Often can see the throttle valve, reducing valve disc and seat and other parts of the internal wear marks, deep trenches and pits, most of these are caused by cavitation.

Cavitation is a kind of failure when the pressure and temperature of liquid reach critical value. It is divided into two stages: flash evaporation and cavitation.

Flash is a very fast transition process, when the fluid flow through the regulator valve, due to the seat and disc to form a local contraction of the flow area, local resistance, fluid pressure and speed change.

When the pressure is P1 of fluid flowing through the orifice, velocity suddenly a sharp increase in static pressure plummeted, after the hole pressure P2 in the fluid in the case of saturated steam pressure before Pv, part of the fluid into gas vaporization, bubbles, formation of gas liquid two phase coexistence phenomenon, called flash stage, it is a system phenomenon.

Regulator cannot avoid flash unless system conditions change.When the downstream pressure of the liquid in the valve rises again and is above the saturation pressure, the increased pressure compresses the bubble and causes it to burst suddenly, which is called the cavitation stage.In the cavitation process, saturated bubbles no longer exist, but quickly burst back into liquid.Because most bubbles are larger in volume than the same liquid.So bubble burst is a transition from a large volume to a small volume.

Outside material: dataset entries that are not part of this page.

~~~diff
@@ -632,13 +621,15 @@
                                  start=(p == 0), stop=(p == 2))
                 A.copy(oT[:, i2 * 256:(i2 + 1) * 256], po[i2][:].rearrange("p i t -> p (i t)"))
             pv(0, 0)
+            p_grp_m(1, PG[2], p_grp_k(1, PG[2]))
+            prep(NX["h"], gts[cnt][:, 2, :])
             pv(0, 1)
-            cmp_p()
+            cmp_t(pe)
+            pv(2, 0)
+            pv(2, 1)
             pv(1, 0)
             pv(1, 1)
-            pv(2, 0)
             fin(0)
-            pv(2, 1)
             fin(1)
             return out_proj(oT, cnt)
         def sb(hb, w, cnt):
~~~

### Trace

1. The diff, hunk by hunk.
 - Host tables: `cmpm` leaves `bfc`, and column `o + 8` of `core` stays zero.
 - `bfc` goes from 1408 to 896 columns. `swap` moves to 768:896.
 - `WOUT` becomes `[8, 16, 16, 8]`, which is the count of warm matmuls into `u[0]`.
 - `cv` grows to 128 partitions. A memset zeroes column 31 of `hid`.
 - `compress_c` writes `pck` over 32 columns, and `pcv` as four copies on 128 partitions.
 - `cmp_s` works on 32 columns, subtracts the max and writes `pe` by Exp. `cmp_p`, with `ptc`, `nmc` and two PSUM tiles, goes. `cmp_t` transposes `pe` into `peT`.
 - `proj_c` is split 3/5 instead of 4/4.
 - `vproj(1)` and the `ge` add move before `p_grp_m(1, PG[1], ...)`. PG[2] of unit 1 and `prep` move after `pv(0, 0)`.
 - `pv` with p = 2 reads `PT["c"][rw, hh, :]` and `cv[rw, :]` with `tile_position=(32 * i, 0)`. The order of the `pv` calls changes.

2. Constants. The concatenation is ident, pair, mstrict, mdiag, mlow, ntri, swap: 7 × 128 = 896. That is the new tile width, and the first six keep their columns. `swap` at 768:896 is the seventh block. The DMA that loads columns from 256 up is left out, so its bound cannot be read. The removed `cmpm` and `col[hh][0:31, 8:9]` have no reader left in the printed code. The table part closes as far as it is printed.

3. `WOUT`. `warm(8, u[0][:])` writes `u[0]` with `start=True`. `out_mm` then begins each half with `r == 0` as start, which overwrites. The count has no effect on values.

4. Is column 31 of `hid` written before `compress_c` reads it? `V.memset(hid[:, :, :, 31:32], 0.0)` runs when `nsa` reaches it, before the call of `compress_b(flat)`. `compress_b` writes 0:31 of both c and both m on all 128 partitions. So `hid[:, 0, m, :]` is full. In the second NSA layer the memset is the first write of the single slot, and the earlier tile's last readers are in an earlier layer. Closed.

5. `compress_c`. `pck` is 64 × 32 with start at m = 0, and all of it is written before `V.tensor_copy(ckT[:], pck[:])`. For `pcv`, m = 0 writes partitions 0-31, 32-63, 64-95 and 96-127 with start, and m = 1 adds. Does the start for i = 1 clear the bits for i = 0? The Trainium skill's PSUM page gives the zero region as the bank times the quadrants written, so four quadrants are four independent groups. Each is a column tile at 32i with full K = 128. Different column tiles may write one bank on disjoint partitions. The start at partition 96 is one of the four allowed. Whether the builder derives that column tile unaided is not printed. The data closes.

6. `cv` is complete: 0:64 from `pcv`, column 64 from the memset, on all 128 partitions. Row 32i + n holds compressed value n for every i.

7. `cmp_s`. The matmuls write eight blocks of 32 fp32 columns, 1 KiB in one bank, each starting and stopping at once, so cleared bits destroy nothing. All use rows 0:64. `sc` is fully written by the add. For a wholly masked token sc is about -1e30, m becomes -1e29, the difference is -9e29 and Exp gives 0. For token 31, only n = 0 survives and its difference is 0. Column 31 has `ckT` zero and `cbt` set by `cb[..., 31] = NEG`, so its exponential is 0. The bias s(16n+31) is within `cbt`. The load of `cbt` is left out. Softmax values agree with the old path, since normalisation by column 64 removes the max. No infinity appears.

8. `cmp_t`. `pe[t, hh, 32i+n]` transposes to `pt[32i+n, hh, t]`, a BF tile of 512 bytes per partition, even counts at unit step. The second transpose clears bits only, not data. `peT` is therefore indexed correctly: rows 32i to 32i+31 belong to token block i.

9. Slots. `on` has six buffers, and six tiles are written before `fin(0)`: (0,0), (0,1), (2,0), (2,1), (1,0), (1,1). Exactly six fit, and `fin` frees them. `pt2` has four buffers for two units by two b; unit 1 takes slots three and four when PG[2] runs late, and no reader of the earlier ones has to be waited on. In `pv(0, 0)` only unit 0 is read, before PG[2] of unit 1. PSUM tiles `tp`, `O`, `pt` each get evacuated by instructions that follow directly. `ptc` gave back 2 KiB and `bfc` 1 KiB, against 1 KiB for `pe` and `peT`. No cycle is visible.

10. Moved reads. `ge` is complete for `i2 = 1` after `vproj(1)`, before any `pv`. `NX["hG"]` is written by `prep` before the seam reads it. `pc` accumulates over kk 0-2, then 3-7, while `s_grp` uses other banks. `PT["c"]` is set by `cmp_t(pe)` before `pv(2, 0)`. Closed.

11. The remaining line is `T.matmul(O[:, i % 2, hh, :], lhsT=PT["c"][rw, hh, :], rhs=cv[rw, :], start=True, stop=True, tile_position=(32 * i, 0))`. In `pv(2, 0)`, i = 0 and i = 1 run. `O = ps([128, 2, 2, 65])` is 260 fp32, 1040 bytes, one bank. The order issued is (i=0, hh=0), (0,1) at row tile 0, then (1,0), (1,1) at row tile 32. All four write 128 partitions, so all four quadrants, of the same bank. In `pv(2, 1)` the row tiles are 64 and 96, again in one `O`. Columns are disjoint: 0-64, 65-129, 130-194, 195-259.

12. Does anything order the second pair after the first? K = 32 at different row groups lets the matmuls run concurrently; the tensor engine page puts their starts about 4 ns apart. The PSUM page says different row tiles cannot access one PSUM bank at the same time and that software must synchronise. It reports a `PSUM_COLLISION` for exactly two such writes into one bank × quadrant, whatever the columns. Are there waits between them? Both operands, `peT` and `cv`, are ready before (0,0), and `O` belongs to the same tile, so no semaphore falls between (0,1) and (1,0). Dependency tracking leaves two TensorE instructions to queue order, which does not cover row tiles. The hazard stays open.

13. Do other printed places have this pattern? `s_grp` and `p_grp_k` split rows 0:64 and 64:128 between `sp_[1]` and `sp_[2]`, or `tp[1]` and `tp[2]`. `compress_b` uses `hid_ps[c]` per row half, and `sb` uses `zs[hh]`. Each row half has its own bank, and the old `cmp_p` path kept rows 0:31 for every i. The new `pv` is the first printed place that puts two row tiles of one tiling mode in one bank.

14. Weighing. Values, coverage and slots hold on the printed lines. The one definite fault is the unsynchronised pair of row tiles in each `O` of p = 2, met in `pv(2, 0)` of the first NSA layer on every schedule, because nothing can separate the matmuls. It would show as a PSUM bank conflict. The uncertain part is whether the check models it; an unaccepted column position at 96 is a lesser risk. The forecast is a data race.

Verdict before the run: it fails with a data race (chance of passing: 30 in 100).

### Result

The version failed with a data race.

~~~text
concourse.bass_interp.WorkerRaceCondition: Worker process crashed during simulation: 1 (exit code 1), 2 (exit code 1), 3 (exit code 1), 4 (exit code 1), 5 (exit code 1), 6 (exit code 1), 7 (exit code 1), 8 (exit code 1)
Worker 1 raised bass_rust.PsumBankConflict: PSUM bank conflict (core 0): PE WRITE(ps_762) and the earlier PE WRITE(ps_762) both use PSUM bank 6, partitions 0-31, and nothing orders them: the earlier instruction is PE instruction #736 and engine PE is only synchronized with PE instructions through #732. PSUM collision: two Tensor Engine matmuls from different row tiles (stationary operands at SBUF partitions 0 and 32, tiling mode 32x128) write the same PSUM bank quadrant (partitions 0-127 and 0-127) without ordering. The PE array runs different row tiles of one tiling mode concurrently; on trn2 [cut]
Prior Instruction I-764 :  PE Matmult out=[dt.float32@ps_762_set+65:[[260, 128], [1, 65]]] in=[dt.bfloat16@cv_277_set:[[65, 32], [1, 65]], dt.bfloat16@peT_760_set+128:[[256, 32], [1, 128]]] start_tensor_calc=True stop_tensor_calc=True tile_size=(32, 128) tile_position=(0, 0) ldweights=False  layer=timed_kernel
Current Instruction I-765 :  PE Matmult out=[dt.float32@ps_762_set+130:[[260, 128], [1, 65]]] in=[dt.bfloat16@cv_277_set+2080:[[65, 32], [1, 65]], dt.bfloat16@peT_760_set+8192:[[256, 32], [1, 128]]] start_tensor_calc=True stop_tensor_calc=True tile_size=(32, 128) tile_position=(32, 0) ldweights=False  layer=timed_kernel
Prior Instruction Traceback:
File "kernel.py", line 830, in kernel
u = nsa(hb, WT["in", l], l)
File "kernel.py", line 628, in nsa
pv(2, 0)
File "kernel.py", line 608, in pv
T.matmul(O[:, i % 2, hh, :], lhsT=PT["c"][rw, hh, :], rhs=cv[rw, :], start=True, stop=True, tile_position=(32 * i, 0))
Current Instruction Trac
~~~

In the cavitation process, all the energy is concentrated on the bursting point, generating thousands of newtons of impact force. The pressure of the shock wave is as high as 2 ×103 MPa, which greatly exceeds the fatigue failure limit of most metal materials.At the same time, the local temperature is up to several thousand degrees Celsius, and the thermal stress caused by these hot spots is the main factor causing cavitation damage.

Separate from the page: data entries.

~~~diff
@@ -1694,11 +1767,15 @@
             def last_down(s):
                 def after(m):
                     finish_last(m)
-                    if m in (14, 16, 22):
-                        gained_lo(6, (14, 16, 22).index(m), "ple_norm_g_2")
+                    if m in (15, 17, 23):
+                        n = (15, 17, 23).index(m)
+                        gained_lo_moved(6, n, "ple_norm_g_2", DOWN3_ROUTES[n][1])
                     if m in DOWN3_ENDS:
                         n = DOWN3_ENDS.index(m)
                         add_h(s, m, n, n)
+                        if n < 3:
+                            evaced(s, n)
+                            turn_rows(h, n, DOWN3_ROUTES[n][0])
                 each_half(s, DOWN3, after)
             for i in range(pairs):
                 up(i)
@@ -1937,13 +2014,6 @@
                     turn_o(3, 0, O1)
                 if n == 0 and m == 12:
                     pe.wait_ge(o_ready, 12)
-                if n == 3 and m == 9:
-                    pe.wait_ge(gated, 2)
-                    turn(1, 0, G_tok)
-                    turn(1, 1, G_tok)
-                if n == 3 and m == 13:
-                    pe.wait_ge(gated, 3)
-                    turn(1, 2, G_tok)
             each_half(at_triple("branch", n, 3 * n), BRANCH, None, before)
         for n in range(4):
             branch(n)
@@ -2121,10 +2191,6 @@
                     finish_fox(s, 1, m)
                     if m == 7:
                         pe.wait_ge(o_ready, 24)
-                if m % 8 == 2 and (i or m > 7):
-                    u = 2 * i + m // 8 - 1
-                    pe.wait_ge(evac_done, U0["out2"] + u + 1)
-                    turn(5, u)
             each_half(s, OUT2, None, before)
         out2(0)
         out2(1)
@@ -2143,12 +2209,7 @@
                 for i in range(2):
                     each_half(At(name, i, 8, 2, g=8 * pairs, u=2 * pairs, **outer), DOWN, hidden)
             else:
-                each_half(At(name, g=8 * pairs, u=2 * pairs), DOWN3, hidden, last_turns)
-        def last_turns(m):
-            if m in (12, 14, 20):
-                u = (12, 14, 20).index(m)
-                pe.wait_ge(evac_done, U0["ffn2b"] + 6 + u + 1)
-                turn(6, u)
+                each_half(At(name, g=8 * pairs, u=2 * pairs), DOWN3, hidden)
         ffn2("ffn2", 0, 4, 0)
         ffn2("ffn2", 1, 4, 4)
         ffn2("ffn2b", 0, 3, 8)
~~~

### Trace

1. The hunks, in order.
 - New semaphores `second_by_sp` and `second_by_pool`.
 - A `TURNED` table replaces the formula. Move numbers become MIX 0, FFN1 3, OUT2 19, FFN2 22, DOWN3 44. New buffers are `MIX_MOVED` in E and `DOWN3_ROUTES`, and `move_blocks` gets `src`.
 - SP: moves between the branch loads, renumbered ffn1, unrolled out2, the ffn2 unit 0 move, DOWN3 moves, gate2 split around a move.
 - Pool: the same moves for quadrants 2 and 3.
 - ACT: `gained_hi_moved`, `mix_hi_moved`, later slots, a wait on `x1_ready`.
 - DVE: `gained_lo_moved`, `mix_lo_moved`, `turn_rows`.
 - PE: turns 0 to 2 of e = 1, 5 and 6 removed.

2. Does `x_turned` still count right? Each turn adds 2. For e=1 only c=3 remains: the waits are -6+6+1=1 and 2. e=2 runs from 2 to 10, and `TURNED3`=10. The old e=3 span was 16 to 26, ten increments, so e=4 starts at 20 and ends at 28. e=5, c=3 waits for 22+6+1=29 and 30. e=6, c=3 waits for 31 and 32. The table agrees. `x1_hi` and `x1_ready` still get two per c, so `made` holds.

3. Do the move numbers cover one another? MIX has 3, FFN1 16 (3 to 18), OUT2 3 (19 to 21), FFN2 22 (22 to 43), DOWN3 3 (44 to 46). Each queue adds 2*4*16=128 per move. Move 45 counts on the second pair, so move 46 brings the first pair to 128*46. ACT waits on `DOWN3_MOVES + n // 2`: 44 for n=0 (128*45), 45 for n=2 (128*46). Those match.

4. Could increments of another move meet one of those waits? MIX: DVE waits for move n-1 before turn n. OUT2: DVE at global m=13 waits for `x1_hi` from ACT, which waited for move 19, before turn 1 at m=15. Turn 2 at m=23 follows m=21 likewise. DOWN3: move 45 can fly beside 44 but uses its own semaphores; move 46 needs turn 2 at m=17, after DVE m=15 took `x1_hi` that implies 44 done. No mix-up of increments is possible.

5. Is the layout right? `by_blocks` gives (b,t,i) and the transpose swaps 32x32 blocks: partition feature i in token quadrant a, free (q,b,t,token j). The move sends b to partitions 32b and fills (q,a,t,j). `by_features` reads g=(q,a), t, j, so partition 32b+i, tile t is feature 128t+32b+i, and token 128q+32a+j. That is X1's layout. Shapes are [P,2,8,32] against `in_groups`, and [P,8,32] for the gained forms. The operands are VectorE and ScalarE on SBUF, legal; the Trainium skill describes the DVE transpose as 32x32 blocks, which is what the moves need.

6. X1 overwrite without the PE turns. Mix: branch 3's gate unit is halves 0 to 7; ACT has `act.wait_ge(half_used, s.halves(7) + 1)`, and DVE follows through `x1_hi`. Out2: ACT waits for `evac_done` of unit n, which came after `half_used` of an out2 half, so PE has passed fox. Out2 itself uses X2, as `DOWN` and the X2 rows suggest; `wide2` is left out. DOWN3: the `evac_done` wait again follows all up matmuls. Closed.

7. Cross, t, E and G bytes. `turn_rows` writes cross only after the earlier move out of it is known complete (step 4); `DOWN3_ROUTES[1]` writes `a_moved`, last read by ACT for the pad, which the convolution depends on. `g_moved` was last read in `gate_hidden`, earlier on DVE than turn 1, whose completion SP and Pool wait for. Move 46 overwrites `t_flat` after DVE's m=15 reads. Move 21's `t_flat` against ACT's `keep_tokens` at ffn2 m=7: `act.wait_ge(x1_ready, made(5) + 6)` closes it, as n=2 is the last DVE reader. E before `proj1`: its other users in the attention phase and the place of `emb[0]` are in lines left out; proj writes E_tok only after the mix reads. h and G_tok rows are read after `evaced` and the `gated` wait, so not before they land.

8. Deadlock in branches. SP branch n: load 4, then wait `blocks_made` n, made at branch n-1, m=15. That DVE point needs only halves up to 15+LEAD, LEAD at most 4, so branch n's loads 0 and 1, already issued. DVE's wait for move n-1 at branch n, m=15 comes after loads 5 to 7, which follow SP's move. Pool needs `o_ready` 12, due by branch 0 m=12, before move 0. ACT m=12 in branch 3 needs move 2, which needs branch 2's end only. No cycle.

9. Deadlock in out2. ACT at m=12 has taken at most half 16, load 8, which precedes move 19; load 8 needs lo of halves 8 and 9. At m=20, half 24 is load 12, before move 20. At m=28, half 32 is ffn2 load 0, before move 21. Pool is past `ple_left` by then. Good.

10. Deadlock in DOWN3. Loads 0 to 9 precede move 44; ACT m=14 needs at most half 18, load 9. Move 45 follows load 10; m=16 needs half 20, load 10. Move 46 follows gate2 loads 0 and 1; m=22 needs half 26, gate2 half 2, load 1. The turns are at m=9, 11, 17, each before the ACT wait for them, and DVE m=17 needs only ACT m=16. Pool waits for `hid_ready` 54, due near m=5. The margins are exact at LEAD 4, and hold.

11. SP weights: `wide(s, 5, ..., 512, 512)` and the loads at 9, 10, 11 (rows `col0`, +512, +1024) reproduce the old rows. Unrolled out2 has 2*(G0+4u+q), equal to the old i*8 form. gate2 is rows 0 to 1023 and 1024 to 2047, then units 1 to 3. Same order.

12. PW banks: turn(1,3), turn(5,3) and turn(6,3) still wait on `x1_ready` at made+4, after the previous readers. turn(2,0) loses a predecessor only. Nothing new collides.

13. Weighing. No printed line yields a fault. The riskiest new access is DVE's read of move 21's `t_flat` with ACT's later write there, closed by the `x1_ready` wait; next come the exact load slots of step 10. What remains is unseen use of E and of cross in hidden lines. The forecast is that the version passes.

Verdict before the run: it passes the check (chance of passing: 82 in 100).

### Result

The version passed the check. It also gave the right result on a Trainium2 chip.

Flash produces erosion and damage effect, forming smooth grinding marks on the surface of parts.Like sand sprayed on the surface of the parts, the surface of the parts will be torn, forming a rough slag hole like the outer surface.Under poor conditions of high pressure difference, very hard disc and seat will be damaged in a very short time and leakage will occur, affecting the service performance of the valve.At the same time, in the cavitation process, the bubble bursting releases huge energy, which causes the vibration of internal parts and produces noise up to 10 kHz. The more bubbles, the more serious the noise.

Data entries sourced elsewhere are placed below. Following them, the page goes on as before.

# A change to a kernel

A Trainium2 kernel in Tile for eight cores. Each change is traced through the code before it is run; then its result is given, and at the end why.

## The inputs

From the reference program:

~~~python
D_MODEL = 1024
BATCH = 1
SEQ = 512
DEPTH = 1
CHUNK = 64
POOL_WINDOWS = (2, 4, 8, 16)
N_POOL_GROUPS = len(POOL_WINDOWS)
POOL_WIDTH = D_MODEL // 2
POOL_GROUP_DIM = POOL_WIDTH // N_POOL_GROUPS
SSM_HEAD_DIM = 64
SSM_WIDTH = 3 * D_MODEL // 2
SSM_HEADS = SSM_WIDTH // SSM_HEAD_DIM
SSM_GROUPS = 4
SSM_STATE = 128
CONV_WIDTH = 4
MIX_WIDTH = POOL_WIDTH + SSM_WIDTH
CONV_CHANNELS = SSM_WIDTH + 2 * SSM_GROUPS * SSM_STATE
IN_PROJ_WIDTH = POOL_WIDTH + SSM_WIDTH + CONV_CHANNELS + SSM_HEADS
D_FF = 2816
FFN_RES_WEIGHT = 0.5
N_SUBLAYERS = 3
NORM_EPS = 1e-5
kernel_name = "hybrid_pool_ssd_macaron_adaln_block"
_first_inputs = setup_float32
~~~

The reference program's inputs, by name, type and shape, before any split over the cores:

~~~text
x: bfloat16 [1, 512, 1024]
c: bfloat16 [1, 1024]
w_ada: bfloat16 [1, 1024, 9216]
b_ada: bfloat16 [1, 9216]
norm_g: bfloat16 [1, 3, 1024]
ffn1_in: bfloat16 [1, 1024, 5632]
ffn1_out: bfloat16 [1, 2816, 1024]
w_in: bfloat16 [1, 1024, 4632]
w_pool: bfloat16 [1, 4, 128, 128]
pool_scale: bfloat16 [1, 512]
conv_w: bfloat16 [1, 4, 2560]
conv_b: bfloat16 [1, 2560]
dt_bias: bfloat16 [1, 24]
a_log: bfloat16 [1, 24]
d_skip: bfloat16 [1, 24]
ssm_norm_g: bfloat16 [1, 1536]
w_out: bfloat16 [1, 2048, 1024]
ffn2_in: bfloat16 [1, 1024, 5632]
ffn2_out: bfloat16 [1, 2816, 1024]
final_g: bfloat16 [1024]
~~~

A method of preventing cavitation damage

Flash in the regulator valve can not be prevented, what can be done is to prevent the damage of flash.The main factors affecting flash damage in the design of control valve are valve structure, material performance and system design.Cavitation damage can be prevented by zigzag paths, multi-stage decompression and multi-hole throttling.

1) Valve structure

Although the valve structure has nothing to do with generating flash, it can suppress flash damage.The angular valve structure with the medium flowing from top to bottom can prevent flash damage more than the spherical valve body.Flash damage is caused by high velocity saturated bubbles impacting the valve body surface and corroding the valve body surface.Because the medium in the Angle valve flows directly to the center of the downstream pipe inside the valve body, rather than directly impacting the body wall like the ball valve, the damage of flash is greatly reduced.

2) Material selection

In general, high hardness materials are more resistant to flash and cavitation damage.Hard materials are commonly used to make valve bodies.If the power industry often choose chromium molybdenum alloy steel valves, WC9 is one of the commonly used corrosion resistant materials.If the Angle valve downstream with high hardness of the pipe, its body can choose carbon steel material, because only in the downstream of the valve body has flash liquid.

3) Zigzag path.

One way to reduce pressure recovery is to pass the flowing medium through a throttling piece containing a zigzg path.Although this zigzagging path can take different forms, such as holes, radial flow paths, and so on.But the effect of each design is basically the same.This zigzag path can be used in the design of various components to control cavitation.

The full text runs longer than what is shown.